In short, Side A thinks the players are the victims and that this is simply a case of a young girl using these accusations to avoid taking responsibility for her poor decision making that evening. Side B thinks the Side A folks are again exalting the Big Red players to “protected status” and they’re sick of it. They want to see justice done here.
But it is the despicable words of a former Steubenville baseball player offered on Twitter, who was also featured in a YouTube video talking about the alleged rape that seemed to, months in advance, most succinctly summarize the answers to the questions and concerns I raise in this column.
“Some people deserve to be peed on,” he said.
His quote apparently inspired by the reports that the 16-year old victim in this case had been urinated on as well.
And it captures the nitty gritty of our partiality to so easily detach, to be unmoved by this type assault.
In the absence of a rooting interest in the well being of a loved one in a case like this, we have little compassion for a person who’s misfortune we can categorize as a consequence of a decision they made that we believe we’re too good to make, a behavior which we wouldn’t be caught dead exhibiting or a hard luck lot in life that requires them to take whatever cruelty the world decides to dole out.
So the Weirton teen in the Steubenville case deserved what she got because she couldn’t handle her liquor.
Groupies deserved to be used and abused because well, they’re groupies.
And Blatche and his friends likely thought very little of their alleged crime that night. After all, the victim was a stripper who agreed to accompany them back to their hotel in the early morning hours. She must have been down for whatever, right?

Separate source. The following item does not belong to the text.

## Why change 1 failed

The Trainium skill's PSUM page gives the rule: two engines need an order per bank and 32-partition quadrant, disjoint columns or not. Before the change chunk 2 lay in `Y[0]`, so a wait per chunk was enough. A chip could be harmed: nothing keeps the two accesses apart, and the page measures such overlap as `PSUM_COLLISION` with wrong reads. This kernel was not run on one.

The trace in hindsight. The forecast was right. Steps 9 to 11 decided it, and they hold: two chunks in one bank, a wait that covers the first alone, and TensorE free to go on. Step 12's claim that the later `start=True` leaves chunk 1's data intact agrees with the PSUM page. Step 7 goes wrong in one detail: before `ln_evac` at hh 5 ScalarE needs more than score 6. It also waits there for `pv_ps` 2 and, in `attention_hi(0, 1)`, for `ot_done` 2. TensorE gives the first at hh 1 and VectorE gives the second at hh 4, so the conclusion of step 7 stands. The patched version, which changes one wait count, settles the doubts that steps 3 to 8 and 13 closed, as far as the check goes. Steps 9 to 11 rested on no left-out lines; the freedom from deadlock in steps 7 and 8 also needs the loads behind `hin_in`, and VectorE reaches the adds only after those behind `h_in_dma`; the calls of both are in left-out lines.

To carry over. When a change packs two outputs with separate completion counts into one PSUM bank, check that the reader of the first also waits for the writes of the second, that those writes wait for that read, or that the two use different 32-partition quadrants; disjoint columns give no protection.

And like the teens in Steubenville, Blatche was apparently more than willing to capture the epic night in pictures for posterity’s sake.

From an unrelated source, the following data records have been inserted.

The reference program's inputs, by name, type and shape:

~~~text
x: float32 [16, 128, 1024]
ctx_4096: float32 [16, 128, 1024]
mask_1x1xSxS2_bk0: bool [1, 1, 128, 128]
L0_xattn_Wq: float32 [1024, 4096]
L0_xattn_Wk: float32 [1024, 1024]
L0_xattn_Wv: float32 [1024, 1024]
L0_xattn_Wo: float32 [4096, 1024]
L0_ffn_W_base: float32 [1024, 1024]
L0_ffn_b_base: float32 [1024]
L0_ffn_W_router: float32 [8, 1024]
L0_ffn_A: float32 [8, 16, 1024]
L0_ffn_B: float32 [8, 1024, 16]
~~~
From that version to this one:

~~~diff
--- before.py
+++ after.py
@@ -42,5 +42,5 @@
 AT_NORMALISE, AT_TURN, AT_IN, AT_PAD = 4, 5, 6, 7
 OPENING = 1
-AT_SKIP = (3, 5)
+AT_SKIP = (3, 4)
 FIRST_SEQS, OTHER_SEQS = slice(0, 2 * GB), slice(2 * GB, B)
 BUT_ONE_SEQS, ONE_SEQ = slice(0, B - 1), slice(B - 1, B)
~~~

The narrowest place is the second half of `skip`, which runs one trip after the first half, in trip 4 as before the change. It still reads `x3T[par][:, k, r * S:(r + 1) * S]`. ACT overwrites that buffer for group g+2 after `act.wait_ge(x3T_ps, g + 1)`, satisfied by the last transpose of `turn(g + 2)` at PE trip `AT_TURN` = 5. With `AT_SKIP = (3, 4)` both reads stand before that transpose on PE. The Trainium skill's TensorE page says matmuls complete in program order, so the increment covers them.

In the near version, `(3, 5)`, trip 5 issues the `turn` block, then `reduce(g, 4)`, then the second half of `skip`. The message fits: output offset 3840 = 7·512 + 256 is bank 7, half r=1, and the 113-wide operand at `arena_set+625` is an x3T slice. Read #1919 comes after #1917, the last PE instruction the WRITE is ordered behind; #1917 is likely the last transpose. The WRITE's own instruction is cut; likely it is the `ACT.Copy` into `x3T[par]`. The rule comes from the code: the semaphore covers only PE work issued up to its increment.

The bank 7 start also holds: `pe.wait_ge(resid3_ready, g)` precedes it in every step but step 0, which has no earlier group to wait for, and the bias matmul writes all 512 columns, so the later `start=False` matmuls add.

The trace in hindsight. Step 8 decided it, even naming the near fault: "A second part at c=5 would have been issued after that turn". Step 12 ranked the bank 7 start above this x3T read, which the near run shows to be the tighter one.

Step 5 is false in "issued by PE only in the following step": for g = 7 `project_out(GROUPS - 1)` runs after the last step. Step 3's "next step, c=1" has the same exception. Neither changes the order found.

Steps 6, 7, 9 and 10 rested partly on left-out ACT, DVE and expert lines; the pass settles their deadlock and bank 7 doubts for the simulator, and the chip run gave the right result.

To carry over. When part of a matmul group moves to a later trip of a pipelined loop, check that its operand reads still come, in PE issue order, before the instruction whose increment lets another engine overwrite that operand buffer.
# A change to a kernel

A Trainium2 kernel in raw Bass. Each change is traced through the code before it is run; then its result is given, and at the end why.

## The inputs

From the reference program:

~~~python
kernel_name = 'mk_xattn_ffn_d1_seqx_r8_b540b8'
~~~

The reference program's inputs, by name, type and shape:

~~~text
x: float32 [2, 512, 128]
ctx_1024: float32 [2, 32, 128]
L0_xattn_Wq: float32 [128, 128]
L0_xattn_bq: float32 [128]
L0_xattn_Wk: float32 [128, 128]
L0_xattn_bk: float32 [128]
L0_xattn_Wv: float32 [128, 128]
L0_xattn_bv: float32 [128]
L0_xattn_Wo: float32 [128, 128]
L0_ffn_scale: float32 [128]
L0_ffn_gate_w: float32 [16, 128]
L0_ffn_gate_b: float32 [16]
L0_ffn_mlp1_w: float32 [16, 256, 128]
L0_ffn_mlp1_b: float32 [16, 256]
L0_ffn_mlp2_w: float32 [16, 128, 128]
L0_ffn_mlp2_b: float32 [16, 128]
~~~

He may ultimately receive a pass in both the court of law and the court of public opinion. His photos may amount to nothing more than a slap on the wrist and by the time this matter is settled, sports fan will probably be many big stories removed from this one.
In the Steubenville rape case, the city’s Police Chief William McCafferty said of the people who were around but chose not to intervene, “If you could charge people for not being decent human beings, a lot of people could have been charged that night.”
If the facts proposed so far turn out to be true, his strong words may prove fitting for Andray Blatche as well.